Our trip to the top of the Giza Plateau and the base of the Great Pyramid of Khufu would begin in a smelly camel yard at the base of the plateau. Take my word for it. Standing next to a camel isn't a bad experience at all, but standing in an area where there are many camels the smells can be overpowering. We couldn't wait to get on the camel and out of that smelly camel yard. For those that have never ridden a camel before it's an interesting experience and definitely not like riding a horse. There are several distinct differences. First you're higher off the ground. Second the camel's gait feels somewhat different than that of a horse. Third, and by far the most different, is how you get on and off. Unlike a horse, you mount a camel while it is sitting on the ground. Once seated the animal stands on its back legs and then stands on its front legs. Getting up wasn't bad, but the coming down was a bit of a shock. Arriving at the base of Cheops we took a couple of pictures and when it was time to get off the handler motioned to the camel to lay down. Well, the surprise comes when the camel buckles his front legs and begins to lay down. I wasn't expecting such a quick collapse of those front legs and it almost threw me over the camel's head. It was, to say the least, an interesting experience and I'd definitely do it again if I ever find myself at Giza.

Anne and I on camels
Anne and I on the camels

View from the top
View from the top

Anne holding on for dear life
Anne holding on for dear life!
Anne and I in front of Khufu
Anne and I in front of the Great Pyramid of Khufu

The Great Pyramid of Khufu, commonly referred to as "Cheops," was built around 2560 B.C. by the pharaoh Khufu of the 4th Dynasty. There are many theories as to how it was built and how long a period it took to build. The History Channel has excellent documentaries about Egypt that we suggest you watch when they are on. It's absolutely fascinating to learn about the history and even more fascinating to stand beside these magnificent structures and be able to touch them.

Cheops, at 481 feet high, was the tallest structure on Earth for over 40 centuries; it was only in the nineteenth century that it was eclipsed. The pyramid today stands only about 450 feet high having lost about 30 feet of its original height over the centuries. Each side of Cheops is oriented to the cardinal points of the compass, north, south, east and west, and the sloping angle measures 51 degrees and 51 minutes. Each side measures 751 feet and has an amazing maximum error in length of less than 0.1%. Over two million blocks of stone were used in the construction with each weighing over two tons.

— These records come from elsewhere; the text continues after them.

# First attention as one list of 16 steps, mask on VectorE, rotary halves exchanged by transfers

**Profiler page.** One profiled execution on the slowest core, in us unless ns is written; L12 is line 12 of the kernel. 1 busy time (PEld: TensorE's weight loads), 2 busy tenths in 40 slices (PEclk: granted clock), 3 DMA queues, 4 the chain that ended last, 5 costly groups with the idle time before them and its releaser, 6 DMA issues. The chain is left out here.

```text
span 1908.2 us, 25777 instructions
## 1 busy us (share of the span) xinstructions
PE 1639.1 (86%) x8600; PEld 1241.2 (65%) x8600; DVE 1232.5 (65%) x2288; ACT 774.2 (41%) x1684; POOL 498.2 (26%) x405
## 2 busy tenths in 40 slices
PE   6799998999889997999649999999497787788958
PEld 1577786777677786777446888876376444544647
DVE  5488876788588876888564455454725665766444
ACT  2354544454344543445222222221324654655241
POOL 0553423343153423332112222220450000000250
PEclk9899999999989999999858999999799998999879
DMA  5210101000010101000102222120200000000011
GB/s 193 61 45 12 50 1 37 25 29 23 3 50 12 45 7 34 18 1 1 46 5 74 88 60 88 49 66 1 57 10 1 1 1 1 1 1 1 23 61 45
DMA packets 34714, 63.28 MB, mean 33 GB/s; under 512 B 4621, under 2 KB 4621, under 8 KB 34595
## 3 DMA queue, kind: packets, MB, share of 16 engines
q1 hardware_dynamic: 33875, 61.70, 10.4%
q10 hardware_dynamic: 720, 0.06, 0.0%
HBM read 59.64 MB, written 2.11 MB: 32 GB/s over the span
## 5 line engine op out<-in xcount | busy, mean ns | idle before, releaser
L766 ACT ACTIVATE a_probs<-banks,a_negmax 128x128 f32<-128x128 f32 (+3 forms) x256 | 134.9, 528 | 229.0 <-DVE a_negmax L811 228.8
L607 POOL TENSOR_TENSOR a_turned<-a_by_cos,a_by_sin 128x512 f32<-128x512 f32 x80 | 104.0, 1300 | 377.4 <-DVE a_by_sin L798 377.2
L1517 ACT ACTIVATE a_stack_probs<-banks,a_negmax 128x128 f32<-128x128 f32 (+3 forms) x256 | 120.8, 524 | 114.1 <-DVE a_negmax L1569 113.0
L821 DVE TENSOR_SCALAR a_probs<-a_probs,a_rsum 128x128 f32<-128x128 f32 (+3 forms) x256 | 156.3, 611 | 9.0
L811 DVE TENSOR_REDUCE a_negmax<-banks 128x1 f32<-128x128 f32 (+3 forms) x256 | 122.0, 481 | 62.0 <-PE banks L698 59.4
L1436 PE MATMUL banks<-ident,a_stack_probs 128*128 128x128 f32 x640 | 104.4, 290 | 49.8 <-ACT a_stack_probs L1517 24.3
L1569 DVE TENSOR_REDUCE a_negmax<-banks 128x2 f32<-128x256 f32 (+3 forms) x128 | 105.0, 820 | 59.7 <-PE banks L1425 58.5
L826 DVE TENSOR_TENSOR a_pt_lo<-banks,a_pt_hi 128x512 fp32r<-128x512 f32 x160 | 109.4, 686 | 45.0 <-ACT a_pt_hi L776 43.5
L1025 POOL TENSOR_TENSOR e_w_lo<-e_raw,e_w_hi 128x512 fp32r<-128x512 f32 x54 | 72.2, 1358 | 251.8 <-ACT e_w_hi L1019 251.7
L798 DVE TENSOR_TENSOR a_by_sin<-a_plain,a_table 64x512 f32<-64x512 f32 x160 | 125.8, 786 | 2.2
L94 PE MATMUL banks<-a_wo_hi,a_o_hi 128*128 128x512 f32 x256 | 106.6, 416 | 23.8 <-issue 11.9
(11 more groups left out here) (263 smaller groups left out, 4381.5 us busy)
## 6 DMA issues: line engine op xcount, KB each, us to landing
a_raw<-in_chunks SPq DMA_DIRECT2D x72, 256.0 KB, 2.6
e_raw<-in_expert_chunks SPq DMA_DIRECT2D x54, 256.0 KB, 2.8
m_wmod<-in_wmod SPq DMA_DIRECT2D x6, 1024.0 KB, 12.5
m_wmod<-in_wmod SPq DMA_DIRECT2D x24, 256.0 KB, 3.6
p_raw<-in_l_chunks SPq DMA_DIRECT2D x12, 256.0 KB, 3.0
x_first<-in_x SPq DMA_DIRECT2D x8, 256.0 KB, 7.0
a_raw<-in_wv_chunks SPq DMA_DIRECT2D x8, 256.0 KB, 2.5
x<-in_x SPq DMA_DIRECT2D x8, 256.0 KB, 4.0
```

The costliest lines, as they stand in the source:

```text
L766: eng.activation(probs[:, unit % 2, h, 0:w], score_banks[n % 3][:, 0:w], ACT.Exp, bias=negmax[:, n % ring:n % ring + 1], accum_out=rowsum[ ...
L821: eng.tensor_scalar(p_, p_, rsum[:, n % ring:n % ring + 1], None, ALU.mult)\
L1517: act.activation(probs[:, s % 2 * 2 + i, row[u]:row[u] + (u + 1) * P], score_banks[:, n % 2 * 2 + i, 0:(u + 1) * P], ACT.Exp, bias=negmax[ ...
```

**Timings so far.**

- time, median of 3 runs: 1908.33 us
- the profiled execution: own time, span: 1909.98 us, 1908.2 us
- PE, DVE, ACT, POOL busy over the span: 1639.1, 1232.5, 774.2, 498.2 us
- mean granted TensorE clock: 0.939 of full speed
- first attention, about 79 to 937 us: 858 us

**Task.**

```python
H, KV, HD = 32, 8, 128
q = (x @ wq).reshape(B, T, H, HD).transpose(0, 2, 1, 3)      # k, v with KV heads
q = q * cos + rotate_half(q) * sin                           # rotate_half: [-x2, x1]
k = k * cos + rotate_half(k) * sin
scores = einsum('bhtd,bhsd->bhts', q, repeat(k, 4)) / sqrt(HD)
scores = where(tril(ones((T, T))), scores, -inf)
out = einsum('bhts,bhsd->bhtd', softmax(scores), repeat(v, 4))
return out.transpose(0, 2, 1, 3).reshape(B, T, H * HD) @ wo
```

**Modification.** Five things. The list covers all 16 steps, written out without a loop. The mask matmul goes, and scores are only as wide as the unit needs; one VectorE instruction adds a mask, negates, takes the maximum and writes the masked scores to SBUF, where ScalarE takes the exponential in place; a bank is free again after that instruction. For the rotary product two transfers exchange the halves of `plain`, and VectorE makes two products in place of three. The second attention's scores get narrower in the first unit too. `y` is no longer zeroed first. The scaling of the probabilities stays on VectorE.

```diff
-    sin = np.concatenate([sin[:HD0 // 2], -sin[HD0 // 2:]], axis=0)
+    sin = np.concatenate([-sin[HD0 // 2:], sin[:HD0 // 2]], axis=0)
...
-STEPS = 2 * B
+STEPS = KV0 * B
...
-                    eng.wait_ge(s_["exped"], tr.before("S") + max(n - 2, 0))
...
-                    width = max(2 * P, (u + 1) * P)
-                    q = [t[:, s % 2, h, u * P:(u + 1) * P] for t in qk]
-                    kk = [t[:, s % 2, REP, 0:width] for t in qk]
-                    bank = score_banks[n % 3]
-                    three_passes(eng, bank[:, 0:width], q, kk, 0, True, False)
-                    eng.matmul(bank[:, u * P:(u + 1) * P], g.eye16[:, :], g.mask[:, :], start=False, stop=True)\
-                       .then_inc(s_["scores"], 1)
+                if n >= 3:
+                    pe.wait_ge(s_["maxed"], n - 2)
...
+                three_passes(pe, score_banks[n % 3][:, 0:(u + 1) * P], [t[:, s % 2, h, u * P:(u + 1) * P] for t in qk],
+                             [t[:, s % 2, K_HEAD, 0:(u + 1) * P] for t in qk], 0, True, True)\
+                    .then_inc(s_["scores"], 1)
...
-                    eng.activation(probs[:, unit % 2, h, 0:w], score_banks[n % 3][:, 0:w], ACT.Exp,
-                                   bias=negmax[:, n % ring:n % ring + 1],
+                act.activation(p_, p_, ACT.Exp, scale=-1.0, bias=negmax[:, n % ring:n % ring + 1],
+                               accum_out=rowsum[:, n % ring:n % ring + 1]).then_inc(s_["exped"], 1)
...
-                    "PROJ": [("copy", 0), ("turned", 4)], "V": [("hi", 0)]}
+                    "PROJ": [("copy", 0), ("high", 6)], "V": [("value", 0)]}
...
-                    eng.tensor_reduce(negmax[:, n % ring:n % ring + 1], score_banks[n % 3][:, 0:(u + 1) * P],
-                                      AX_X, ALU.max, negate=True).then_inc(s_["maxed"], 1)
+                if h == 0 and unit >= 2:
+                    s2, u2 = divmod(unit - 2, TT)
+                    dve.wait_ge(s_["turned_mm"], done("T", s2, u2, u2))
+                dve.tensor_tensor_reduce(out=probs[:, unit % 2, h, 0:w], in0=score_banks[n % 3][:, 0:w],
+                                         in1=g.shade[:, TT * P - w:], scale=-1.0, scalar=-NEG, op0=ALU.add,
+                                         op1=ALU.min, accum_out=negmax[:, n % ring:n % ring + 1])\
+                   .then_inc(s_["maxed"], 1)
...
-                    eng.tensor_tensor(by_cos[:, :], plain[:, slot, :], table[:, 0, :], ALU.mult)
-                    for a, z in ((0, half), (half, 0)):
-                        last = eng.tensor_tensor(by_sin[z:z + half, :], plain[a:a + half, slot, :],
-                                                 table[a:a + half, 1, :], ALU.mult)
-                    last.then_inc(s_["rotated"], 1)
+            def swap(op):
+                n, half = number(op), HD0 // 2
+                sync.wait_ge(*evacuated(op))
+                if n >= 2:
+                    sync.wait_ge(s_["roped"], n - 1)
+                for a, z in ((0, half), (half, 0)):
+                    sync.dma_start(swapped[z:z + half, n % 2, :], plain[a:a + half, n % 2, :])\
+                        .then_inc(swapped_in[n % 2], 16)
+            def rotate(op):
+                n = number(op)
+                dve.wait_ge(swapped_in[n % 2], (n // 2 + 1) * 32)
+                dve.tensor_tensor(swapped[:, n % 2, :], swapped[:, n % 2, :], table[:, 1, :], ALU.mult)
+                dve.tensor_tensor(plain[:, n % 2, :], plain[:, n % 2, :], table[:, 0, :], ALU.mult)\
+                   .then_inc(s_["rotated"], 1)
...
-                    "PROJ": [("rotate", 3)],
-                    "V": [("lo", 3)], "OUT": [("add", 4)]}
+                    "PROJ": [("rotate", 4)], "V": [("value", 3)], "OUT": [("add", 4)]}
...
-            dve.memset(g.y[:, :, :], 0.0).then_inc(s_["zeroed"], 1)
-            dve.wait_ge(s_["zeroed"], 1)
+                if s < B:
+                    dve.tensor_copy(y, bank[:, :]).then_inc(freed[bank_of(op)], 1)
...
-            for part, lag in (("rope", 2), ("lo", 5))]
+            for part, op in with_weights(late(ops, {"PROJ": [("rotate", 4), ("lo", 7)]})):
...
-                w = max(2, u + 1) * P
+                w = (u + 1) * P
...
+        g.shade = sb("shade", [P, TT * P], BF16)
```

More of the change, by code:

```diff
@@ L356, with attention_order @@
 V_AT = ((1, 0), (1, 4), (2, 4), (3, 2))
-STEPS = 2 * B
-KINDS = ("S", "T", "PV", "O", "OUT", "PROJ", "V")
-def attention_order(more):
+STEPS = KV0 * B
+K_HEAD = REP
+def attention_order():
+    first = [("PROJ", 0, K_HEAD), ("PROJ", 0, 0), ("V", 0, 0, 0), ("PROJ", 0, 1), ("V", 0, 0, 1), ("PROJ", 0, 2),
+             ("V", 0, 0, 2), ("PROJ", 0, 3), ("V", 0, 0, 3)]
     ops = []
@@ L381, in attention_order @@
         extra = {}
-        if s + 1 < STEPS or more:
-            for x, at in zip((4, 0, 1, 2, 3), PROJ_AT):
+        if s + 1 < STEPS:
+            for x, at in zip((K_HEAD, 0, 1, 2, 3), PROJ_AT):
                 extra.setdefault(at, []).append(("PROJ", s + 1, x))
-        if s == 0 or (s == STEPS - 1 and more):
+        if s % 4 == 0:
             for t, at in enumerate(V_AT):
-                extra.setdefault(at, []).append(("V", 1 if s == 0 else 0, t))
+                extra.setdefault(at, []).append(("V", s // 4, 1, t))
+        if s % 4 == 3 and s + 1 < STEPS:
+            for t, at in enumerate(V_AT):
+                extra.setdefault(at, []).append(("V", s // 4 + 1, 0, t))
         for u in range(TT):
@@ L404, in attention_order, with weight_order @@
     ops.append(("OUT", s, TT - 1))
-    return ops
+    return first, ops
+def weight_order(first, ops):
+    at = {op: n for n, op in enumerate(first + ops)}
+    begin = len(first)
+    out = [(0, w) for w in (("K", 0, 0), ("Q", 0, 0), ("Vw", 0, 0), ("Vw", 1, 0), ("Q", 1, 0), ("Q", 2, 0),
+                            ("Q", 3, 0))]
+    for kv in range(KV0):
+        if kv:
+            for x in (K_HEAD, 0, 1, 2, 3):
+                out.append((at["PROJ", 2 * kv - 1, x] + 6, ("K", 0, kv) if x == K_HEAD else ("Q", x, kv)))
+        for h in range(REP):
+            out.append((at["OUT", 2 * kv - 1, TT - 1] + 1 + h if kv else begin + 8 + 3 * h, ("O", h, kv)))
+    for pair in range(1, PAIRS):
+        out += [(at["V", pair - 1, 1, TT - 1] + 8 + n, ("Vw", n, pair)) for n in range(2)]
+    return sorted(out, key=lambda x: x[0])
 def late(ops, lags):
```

You can enter the pyramid and, following original shafts within the structure, make your way to the burial chamber located in the heart of the pyramid. The only remaining item inside the burial chamber is Khufu's sarcophagus. The sarcophagus is made of red granite and is, like the pyramid itself, oriented to the cardinal points of the compass. It's size is only one centimeter smaller than the doorway leading to the chamber which leads scholars to believe that the sarcophagus was introduced during the building of the pyramid and not after its completion. A word of caution concerning your entering the pyramid. No, I wouldn't worry to much about it falling down on you. It's managed to stand for centuries and the chances are it will remain standing for the short period of time you're in it. But, the climb can be strenuous given the extreme heat, cramped space and incline. It is, however, well worth the experience if you are physically fit for such an activity. Anne and I visited Egypt in the early part of May before the really hot summer months which helped. Mind you, it was still hot, sometimes as high as 120 degrees in the Sun, but better than the hotter summer months. Also, when your arrive at the burial chamber be prepared for a not so pleasant odor. I'll leave it to your imagination to determine what you think the smell is. Anne and I definitely have our own ideas.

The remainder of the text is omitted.